Strategi yang mungkin untuk mencegah infeksi yang berhubungan


dengan tindakan EBUS-TBNA dapat dengan menghindari kontak dengan
rongga orofaring dengan hanya melakukan pemeriksaan EBUS pada pasien
yang diintubasi. Hal itu bisa menghilangkan prosedur tersebut dibawah sedasi
moderat.

Sebaliknya, beberapa centers telah mengambil tindakan pencegahan


seperti menerapkan antibiotik profilaksis secara IV dan oral dan selalu
melakukan kultur dari material EBUS-TBNA.
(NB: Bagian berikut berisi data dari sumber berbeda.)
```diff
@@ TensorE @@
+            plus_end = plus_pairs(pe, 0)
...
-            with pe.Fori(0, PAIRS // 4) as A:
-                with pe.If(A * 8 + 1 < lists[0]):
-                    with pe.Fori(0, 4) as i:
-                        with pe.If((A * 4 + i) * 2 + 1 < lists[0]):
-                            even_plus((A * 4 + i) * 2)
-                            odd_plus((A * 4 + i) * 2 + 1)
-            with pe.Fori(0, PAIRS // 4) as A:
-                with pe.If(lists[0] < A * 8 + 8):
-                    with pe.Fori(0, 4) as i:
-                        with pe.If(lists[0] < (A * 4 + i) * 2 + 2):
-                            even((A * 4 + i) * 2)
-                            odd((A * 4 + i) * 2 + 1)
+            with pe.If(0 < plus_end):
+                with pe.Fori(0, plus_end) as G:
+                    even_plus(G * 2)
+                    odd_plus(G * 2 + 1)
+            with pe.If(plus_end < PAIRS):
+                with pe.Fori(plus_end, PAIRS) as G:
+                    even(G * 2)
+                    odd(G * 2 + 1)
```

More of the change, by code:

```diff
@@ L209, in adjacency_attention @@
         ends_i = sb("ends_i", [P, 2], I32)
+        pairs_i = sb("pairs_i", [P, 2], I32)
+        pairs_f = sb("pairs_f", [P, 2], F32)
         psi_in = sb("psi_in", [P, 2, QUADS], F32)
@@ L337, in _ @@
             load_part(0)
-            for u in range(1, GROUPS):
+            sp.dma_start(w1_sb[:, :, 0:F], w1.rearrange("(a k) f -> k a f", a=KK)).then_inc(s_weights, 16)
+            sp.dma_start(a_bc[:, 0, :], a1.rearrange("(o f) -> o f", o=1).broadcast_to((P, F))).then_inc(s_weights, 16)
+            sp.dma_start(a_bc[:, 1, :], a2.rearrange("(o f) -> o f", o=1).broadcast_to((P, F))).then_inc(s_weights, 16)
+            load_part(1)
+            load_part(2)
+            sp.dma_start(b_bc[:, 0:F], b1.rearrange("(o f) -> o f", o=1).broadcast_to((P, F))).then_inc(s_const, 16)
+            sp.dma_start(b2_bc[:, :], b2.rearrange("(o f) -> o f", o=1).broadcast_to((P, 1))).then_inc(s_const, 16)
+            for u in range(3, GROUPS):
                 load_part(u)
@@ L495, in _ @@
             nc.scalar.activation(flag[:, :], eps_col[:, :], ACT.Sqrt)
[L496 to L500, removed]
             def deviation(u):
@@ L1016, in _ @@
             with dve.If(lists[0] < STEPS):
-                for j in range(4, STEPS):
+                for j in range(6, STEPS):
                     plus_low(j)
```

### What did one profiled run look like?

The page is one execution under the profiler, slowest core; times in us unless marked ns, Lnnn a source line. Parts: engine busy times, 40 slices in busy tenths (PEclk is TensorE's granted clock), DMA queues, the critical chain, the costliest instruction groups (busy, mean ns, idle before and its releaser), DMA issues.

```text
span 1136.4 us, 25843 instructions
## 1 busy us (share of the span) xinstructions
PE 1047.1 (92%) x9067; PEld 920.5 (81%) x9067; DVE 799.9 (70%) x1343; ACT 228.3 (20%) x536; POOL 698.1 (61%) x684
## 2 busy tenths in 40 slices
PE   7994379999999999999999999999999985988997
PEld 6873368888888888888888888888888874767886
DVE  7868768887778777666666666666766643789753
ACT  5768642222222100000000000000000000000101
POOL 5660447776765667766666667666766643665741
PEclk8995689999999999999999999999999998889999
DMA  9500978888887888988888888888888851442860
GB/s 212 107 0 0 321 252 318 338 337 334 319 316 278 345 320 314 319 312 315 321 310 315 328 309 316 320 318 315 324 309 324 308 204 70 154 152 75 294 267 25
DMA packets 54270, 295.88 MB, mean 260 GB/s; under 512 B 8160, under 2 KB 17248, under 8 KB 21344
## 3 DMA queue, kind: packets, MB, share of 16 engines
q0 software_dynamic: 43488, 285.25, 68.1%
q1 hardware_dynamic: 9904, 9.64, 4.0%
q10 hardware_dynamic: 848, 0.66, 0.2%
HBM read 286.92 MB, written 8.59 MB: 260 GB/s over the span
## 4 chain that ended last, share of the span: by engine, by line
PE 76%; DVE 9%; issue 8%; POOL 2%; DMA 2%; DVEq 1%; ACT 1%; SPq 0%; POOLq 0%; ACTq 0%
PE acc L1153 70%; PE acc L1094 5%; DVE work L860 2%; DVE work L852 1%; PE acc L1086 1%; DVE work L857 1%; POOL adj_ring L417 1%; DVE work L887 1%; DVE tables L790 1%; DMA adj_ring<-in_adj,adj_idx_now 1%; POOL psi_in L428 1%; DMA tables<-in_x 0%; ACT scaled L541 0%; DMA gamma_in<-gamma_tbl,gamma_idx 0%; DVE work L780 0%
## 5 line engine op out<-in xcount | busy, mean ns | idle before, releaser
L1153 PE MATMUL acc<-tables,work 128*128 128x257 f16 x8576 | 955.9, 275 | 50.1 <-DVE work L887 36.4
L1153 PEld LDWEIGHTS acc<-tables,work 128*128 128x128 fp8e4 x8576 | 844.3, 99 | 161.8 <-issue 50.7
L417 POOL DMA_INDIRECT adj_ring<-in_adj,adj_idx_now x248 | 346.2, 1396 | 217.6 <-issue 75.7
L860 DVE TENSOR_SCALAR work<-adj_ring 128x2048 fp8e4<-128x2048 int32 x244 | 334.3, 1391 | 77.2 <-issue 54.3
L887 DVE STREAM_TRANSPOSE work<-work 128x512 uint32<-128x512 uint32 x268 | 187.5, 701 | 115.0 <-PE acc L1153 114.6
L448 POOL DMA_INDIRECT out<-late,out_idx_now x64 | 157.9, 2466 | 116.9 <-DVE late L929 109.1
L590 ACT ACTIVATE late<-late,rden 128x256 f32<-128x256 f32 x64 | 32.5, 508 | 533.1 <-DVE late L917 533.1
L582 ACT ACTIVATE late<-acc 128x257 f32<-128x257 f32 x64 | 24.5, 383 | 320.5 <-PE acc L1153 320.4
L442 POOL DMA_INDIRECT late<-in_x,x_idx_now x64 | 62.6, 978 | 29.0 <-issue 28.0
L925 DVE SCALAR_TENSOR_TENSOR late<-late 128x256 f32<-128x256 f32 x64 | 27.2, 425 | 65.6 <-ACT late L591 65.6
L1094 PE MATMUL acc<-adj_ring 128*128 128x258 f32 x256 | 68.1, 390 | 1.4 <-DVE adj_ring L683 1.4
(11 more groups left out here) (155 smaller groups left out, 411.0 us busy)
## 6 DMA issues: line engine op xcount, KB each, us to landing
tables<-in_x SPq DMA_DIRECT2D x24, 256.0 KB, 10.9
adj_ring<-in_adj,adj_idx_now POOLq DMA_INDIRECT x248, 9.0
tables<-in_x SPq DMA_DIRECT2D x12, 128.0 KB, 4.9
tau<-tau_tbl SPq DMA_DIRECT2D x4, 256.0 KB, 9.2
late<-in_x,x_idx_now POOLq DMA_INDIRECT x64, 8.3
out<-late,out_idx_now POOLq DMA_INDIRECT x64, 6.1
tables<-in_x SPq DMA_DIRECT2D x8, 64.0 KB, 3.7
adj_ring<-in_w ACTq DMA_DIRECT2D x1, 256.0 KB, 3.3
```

Di pusat kami, kami telah melakukan pemeriksaan EUS dan EBUS


secara rutin sejak 2011. Sekarang kami melakukan >800 tindakan EBUS-
TBNA per tahun, terutama pada pasien yang dicurigai kanker paru, metastasis
mediastinum, atau sarkoidosis. Semua tindakan EUS dan EBUS dilakukan
oleh 4 bronchoscopis berpengalaman. Kami telah melakukan 700 tindakan
sebelum menghadapi kasus pertama mediastinitis. Dengan 3 kasus ini,
komplikasi mediastinitis di pusat kami kira-kira 0,1%. Hal ini mungkin bisa
dianggap sepele sebagai kasus ineksi ringan yang mungkin pasien yang
berespon dengan antibiotik oral tidak diperhitungkan. Seperti mungkin juga
awal terjadinya efek samping serius pada pasien yang menjalani EBUS-
TBNA. Namun demikian, tidak mungkin pasien dengan mediastinitis yang
terkonfirmasi dengan CT scan akan hilang untuk difollow up bahkan jika
akan dirujuk untuk pemeriksaan dari departemen lain atau rumah sakit lain
karena semua pasien yang diperiksa dengan EBUS-TBNA dan EUS-FNA di
pusat kami akan didiskusikan di konferensi tim multidisiplin pusat, dan
kasus-kasus yang membutuhkan torakotomi dan drainase tabung dari abses
akan dilakukan perawatan di departemen bedah toraks di rumah sakit kami.
Dari 3 kasus mediastinitis, 2 menderita sarkoidosis, yang mungkin bisa
meningkatkan risiko infeksi seperti yang ditunjukan oleh review dari von
Bartheld. Seseorang dapat berspekulasi bahwa pasien yang dicurigai
memiliki sarkoidosis harus ditawarkan antibiotik profilaksis, dan jika
demikian, apakah pemberian antibiotik oral cukup atau perlu ditambahkan
antibiotik intavena? Kami belum menemukan publikasi tentang keefektifan
antibiotik profilaksis. Namun dengan tingkat insidensi hanya 0,1% atau
kurang dari itu membutuhkan kohort yang lebih besar untuk menghasilkan
beberapa jenis bukti dari efektivitas. Sampai saat ini, penggunaan EBUS-
TBNA harus digunakan secara bijaksana pada pasien yang diduga menderita
sarkoidosis.

Sebagai konsekuensi dari insiden mediastinitis ini, telah kami


terapkan tindakan pencegahan selama prosedur EBUS-TBNA: 1)
menghindari kontaminasi lingkungan kerja dari bakteri orofaring dengan
tidak melakukan suction sampai dengan pita suara; 2) simpan scopes dari alat
konvensional dan EBUS secara terpisah untuk mencegah kontaminasi silang;
and (3) menghindari kontaminasi dari jarum EBUS sambil mengumpulkan
dan menyiapkan spesimen sitologi.

Selanjutnya, kami juga telah meningkatkan kesadaran pasien dan


merujuk dokter terkait kemungkinan komplikasi dari EBUS-TBNA dan EUS-
FNA ini. Kami juga memiliki ambang batas untuk melakukan CT scan
thoraks, jika pasien mengalami demam atau gejala infeksi dada lainnya.
Mediastinitis adalah komplikasi dari tindakan EBUS-TBNA yang jarang,
namun kami telah memutuskan bahwa setiap pasien dengan gejala infeksi
setelah kegagalan perawatan pertama dengan antiobiotik oral seharusnya
dievaluasi oleh dokter senior dan ahli bedah.